Gorkha Security Services (supra) deals with blacklisting. It is of the view that, the show-cause notice must clearly spell out that the authority proposes to blacklist the delinquent. SACI Allied Products Ltd., U.P. (supra) is of the view that, it is impermissible to go beyond the show-cause notice. In the facts of the present case, it cannot be said that the authority has gone beyond the show-cause notice. The show- cause notices speak of violation of the tender conditions. It says that, action would be taken in terms of the tender conditions. The decision impugned does not blacklist the first petitioner. Rather, it forfeits the earnest money deposit. Power to forfeit is there under paragraph 9 of the tender conditions.
Uniworth Resorts Limited and Ajay Prakash Lohia (supra) is of the view that, a decision must be informed with reasons. In the present case, the impugned decision speaks as to why the forfeiture of earnest money is directed. It notices that, the first petitioner did suppress the material facts in the tender documents even after it becomes aware of the blacklisting order of the State of Jharkhand. It also notices that, in spite of repeated opportunities being granted, the first petitioner did not produce the application in which the interim order was passed by the Calcutta High Court. It, thereafter, proceeds to forfeit the earnest money deposit in terms of the tender conditions. It gives reasons as to why no order of blacklisting was passed. Therefore, the impugned decision of the authority cannot be said to be uninformed with reasons.
Madhavan & Ors. (supra) is rendered in the context of a criminal proceeding. The punishment awarded was found to be disproportionate to the offence committed. In the present case, the first respondent had two options available to itself to impose simultaneously or one in preference to the other. In the present case, an order of forfeiture of earnest money has been directed rather than an order of blacklisting, although the offence committed by the first petitioner and the same being established by requisite evidence, entitles the first respondent to do both. It cannot be said that, the impugned order suffers from disproportionality.

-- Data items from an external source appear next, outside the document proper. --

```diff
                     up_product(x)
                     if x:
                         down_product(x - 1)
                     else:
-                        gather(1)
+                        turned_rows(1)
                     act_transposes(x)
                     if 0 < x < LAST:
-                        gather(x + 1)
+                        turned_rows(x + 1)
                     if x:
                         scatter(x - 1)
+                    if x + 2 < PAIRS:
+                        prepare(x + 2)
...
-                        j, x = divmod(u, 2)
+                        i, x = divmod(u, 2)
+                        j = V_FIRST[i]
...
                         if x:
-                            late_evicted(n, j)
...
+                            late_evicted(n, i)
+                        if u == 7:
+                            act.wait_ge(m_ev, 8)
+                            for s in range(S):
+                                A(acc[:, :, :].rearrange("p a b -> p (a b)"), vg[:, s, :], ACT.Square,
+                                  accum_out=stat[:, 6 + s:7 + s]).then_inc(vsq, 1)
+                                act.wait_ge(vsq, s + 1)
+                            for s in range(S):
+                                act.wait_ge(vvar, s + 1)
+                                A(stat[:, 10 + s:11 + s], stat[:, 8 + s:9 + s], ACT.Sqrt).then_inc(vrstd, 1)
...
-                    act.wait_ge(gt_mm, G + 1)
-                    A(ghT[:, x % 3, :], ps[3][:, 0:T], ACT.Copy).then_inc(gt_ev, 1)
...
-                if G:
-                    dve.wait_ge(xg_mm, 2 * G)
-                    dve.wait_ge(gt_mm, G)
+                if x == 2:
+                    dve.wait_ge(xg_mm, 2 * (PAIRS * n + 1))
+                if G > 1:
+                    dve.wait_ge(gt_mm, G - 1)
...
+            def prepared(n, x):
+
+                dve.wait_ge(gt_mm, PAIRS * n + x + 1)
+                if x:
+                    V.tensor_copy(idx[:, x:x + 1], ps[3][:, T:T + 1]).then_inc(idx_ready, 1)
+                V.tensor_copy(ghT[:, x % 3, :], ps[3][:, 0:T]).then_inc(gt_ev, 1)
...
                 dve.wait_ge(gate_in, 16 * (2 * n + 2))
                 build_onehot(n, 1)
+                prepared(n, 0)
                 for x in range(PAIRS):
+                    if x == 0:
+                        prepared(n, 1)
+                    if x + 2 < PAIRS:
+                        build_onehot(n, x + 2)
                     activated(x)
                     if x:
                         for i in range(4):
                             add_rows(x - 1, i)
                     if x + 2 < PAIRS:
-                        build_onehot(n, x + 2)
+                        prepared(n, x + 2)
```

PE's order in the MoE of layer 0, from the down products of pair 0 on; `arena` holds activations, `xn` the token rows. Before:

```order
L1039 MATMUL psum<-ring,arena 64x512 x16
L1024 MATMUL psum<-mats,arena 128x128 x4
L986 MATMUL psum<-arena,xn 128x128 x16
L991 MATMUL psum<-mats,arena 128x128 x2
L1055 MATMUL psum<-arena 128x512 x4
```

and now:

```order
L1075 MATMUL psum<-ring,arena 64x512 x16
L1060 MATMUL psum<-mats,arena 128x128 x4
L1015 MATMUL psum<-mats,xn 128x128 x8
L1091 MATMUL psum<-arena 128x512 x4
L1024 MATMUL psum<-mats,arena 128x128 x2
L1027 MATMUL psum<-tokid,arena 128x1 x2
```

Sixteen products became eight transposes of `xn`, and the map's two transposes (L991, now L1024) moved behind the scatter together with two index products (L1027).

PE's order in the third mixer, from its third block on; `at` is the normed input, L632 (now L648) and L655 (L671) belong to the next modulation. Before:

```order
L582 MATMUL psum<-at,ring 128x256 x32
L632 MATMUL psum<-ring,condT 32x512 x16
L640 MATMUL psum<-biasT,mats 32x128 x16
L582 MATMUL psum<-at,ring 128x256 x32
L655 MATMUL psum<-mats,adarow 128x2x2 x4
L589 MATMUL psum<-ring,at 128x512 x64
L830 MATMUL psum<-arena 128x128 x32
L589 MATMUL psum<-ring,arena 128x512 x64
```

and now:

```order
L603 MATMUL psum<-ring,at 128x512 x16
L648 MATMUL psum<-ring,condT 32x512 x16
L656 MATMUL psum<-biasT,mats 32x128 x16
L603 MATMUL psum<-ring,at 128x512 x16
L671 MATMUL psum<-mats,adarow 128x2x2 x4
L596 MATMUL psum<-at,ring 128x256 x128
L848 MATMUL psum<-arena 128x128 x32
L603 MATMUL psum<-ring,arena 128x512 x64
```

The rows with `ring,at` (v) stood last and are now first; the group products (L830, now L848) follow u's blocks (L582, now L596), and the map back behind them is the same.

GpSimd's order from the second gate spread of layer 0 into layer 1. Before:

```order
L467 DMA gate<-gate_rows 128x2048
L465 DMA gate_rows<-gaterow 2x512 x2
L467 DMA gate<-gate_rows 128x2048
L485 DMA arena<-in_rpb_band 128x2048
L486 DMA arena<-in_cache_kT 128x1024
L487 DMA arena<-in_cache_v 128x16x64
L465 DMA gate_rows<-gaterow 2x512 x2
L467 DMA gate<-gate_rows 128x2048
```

Kailash Nath Associates (supra) deals with forfeiture of earnest money and is of the view that, the penalty clause cannot be invoked for the purpose of making profit particularly when the authority did not suffer a loss. In the present case, the first respondent was entitled to impose the penalty of blacklisting also. It chose not to do so. It proceeds to forfeit the earnest money deposited in terms of the tender conditions.
In view of the discussions above, I find no infirmity in the impugned decision of the first respondent. W.P. No. 1645 of 2010 and W.P. No. 1649 of 2010 are dismissed. No order as to costs.